* Task goal *
Your answer must consist of exactly the lines below, starting with the line with "8. V, U and" and going on through the line with "printed reads it.", and nothing else.

^^^^

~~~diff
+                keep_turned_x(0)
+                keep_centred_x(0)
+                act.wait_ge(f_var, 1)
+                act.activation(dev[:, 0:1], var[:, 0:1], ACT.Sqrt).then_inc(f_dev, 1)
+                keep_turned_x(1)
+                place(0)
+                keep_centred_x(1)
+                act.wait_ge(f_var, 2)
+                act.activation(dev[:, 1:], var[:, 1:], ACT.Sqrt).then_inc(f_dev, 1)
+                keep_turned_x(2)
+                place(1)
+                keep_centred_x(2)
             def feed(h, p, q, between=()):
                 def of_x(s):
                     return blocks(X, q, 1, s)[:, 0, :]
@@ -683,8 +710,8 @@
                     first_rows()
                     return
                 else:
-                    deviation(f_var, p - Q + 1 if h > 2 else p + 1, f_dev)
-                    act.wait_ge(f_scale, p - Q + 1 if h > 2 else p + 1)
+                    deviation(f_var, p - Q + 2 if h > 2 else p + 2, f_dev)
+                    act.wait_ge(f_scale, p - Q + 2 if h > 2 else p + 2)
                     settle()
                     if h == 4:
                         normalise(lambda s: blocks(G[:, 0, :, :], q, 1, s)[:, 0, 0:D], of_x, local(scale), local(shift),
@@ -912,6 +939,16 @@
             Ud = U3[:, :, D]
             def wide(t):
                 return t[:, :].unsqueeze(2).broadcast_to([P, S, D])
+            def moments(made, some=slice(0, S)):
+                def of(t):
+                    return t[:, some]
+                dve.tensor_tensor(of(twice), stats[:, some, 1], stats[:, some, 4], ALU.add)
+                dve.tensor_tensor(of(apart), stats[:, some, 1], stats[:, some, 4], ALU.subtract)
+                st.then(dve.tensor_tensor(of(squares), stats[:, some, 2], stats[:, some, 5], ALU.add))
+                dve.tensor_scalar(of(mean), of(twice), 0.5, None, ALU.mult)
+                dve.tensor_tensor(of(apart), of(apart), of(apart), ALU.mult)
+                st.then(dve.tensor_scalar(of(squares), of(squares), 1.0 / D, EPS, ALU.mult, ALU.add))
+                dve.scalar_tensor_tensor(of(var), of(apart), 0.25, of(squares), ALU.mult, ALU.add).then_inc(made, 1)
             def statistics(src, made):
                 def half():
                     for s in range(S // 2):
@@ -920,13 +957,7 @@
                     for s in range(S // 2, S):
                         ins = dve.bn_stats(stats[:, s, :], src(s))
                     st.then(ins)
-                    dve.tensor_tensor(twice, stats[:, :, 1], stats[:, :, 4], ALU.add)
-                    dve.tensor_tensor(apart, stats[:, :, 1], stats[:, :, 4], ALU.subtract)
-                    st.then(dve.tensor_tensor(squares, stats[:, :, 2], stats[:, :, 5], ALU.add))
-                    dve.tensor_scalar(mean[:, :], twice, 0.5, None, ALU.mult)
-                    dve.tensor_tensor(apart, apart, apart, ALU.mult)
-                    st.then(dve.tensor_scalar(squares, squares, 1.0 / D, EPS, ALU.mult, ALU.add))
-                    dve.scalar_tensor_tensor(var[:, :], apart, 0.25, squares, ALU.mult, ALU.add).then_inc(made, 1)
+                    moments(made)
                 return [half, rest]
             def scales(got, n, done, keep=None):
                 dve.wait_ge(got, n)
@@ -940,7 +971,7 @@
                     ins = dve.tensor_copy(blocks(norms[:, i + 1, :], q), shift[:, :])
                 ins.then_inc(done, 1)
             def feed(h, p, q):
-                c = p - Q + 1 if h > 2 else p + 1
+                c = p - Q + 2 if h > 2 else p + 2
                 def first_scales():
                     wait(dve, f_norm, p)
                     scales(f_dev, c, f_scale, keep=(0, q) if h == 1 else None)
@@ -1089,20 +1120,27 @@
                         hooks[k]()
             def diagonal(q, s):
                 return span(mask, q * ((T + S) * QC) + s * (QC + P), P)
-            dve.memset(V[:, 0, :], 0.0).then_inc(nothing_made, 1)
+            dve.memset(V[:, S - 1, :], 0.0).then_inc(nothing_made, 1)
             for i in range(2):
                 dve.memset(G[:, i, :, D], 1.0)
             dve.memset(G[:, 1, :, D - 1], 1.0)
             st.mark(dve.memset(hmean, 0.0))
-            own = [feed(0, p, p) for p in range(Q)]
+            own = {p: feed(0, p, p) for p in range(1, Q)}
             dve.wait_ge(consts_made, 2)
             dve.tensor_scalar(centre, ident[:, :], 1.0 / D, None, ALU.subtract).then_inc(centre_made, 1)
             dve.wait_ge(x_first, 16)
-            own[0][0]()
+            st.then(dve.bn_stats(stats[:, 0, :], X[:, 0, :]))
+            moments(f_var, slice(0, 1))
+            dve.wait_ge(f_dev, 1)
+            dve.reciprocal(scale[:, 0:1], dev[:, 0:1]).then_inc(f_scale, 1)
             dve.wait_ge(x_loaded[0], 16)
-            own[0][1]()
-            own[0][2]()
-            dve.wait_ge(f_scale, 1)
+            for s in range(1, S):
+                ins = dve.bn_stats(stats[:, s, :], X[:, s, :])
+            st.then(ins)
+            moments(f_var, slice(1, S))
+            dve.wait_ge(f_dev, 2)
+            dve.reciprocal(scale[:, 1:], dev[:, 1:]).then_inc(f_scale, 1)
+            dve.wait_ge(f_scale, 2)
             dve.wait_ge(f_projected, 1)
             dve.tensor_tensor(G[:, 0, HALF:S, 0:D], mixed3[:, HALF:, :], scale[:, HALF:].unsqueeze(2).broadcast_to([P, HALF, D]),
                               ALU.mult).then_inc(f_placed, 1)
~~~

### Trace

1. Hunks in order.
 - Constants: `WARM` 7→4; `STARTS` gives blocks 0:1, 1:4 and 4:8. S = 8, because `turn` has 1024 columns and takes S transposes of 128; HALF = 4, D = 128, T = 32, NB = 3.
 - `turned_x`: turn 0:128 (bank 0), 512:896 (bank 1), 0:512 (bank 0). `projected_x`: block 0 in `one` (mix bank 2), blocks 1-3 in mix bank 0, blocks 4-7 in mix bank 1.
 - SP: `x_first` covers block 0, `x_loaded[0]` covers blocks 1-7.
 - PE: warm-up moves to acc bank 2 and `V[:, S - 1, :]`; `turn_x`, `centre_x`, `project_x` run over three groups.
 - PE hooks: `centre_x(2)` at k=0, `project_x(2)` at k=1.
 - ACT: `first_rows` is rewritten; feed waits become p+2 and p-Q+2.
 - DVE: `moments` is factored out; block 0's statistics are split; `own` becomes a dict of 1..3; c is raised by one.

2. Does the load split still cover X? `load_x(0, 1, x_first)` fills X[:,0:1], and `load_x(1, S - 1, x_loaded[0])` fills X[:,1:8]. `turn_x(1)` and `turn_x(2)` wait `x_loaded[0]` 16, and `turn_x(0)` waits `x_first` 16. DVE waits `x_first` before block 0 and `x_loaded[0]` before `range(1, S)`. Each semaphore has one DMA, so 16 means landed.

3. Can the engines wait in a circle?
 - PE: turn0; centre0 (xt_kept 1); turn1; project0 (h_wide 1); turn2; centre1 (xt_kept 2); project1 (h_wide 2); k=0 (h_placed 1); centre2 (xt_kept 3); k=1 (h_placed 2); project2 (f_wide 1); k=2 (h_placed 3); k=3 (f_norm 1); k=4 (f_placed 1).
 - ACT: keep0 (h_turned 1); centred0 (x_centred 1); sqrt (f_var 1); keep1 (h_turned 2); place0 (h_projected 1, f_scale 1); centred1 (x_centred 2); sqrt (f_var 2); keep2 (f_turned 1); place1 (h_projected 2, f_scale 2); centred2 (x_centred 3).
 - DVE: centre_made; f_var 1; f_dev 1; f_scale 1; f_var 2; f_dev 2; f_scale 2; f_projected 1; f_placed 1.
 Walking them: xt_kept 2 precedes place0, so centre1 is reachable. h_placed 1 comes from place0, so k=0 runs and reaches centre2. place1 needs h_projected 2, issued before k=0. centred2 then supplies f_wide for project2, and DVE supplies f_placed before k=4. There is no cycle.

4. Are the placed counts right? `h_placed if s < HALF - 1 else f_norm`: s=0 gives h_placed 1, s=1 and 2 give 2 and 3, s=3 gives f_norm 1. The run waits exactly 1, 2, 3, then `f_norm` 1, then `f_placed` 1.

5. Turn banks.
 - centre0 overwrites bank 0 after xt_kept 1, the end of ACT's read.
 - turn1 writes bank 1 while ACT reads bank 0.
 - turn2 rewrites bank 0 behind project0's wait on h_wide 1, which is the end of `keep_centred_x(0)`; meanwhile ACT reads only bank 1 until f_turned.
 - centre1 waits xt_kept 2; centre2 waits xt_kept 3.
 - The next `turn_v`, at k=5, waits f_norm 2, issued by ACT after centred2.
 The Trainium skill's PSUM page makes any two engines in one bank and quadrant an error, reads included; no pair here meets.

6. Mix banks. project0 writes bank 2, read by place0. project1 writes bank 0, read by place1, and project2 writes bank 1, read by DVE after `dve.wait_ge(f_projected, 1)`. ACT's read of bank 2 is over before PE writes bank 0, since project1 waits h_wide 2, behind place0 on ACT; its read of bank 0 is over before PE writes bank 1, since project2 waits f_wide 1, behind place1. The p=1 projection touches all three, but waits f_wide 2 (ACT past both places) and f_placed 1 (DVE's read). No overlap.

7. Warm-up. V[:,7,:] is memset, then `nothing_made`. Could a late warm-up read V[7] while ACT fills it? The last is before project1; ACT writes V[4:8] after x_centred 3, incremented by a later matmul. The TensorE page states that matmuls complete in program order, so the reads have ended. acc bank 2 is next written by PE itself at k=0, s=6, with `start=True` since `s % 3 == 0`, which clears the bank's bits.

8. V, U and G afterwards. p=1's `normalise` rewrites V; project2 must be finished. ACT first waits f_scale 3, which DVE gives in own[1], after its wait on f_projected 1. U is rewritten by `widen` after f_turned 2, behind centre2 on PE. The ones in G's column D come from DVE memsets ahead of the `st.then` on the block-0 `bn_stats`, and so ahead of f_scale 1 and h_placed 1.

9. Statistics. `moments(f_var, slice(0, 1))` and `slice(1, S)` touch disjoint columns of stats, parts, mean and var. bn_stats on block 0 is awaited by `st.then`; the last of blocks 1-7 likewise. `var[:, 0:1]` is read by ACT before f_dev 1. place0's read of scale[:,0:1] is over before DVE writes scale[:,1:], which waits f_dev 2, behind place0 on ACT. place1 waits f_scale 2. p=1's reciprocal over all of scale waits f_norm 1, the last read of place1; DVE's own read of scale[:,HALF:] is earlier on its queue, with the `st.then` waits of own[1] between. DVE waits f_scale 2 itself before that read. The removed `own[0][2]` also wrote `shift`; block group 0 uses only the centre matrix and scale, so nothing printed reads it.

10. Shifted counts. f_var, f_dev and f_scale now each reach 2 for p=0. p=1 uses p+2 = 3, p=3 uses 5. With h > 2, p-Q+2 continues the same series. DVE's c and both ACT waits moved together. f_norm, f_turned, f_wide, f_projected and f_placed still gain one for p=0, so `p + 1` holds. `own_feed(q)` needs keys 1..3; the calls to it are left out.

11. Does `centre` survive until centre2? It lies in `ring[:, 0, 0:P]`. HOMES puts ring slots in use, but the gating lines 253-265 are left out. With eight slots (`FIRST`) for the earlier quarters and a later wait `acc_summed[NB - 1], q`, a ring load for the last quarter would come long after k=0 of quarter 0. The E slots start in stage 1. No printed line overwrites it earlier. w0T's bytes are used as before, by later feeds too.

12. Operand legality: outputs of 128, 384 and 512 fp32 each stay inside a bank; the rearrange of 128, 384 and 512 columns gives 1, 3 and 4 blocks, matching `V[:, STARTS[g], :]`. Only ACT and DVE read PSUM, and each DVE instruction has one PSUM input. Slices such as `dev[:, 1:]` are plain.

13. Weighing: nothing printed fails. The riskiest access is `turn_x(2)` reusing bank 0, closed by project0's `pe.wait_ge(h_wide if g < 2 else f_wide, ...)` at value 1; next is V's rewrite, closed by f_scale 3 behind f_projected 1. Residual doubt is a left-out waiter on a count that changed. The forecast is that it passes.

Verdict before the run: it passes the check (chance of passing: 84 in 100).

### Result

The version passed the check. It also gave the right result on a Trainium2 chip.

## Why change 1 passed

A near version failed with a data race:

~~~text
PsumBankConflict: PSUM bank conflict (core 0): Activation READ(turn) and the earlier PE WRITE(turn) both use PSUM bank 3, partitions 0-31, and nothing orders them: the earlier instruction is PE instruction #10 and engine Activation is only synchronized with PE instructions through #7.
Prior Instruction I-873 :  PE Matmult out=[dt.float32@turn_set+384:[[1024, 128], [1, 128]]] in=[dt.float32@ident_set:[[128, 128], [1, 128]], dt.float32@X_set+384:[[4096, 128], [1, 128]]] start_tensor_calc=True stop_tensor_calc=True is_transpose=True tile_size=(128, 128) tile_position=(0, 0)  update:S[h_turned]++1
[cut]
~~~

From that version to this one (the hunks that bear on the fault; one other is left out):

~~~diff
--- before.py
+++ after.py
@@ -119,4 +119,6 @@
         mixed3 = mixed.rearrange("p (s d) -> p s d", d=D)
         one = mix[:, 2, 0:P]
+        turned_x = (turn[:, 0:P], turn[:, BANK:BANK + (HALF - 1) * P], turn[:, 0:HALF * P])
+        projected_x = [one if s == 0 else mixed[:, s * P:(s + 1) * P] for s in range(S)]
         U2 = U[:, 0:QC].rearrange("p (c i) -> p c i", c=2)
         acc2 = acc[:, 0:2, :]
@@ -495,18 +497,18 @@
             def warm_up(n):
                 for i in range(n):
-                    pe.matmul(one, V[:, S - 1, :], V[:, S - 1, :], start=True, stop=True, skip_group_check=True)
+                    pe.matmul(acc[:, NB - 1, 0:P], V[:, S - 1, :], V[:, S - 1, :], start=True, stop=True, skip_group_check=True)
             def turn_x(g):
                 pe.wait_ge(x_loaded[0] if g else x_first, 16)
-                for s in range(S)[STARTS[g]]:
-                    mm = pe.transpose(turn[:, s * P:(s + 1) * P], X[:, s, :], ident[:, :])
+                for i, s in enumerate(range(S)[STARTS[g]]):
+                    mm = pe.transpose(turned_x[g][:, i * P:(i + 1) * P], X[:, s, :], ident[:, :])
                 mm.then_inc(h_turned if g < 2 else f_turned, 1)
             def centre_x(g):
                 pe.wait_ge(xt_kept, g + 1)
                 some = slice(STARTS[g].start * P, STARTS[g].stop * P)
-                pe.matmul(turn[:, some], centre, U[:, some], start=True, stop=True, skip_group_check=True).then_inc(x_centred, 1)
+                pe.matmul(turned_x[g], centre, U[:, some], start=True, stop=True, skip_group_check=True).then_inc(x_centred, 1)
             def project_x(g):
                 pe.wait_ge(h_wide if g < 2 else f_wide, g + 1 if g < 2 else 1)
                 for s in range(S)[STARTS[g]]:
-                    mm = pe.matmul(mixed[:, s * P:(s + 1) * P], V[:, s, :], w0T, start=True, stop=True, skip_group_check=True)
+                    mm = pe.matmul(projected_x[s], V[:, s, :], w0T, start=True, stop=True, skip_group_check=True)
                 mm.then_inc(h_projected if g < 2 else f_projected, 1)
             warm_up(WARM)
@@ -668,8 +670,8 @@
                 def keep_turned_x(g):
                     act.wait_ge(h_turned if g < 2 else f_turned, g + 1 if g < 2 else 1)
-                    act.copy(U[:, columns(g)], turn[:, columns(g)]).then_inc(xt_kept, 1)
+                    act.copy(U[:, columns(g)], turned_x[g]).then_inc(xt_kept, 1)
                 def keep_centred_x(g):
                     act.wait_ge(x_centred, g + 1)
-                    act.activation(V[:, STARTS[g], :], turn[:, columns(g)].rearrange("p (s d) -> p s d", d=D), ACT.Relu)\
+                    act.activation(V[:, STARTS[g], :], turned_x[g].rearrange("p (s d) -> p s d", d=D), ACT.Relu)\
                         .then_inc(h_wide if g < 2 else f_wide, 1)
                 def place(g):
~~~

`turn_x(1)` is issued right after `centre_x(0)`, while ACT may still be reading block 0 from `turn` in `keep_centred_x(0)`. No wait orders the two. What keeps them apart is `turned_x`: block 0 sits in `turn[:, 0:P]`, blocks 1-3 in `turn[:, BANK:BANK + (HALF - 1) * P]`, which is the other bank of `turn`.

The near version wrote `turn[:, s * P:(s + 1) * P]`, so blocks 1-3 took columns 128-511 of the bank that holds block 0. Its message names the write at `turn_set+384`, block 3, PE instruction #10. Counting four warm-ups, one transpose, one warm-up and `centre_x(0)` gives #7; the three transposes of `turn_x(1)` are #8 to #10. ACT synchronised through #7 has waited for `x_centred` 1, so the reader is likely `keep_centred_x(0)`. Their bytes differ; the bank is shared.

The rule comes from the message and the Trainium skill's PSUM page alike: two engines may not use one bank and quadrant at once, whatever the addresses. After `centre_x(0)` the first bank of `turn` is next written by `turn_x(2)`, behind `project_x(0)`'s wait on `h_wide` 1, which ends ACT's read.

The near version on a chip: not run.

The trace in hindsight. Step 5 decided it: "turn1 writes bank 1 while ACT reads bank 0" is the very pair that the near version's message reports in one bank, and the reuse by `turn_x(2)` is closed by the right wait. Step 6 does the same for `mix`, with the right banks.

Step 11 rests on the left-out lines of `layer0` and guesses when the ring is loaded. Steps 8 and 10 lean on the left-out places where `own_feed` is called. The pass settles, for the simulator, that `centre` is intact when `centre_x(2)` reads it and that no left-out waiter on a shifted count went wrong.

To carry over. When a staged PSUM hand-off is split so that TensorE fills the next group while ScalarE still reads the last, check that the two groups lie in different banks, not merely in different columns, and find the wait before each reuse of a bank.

^^^^

* Solution to this exercise *
8. V, U and G afterwards. p=1's `normalise` rewrites V; project2 must be finished. ACT first waits f_scale 3, which DVE gives in own[1], after its wait on f_projected 1. U is rewritten by `widen` after f_turned 2, behind centre2 on PE. The ones in G's column D come from DVE memsets ahead of the `st.then` on the block-0 `bn_stats`, and so ahead of f_scale 1 and h_placed 1.

9. Statistics. `moments(f_var, slice(0, 1))` and `slice(1, S)` touch disjoint columns of stats, parts, mean and var. bn_stats on block 0 is awaited by `st.then`; the last of blocks 1-7 likewise. `var[:, 0:1]` is read by ACT before f_dev 1. place0's read of scale[:,0:1] is over before DVE writes scale[:,1:], which waits f_dev 2, behind place0 on ACT. place1 waits f_scale 2. p=1's reciprocal over all of scale waits f_norm 1, the last read of place1; DVE's own read of scale[:,HALF:] is earlier on its queue, with the `st.then` waits of own[1] between. DVE waits f_scale 2 itself before that read. The removed `own[0][2]` also wrote `shift`; block group 0 uses only the centre matrix and scale, so nothing printed reads it.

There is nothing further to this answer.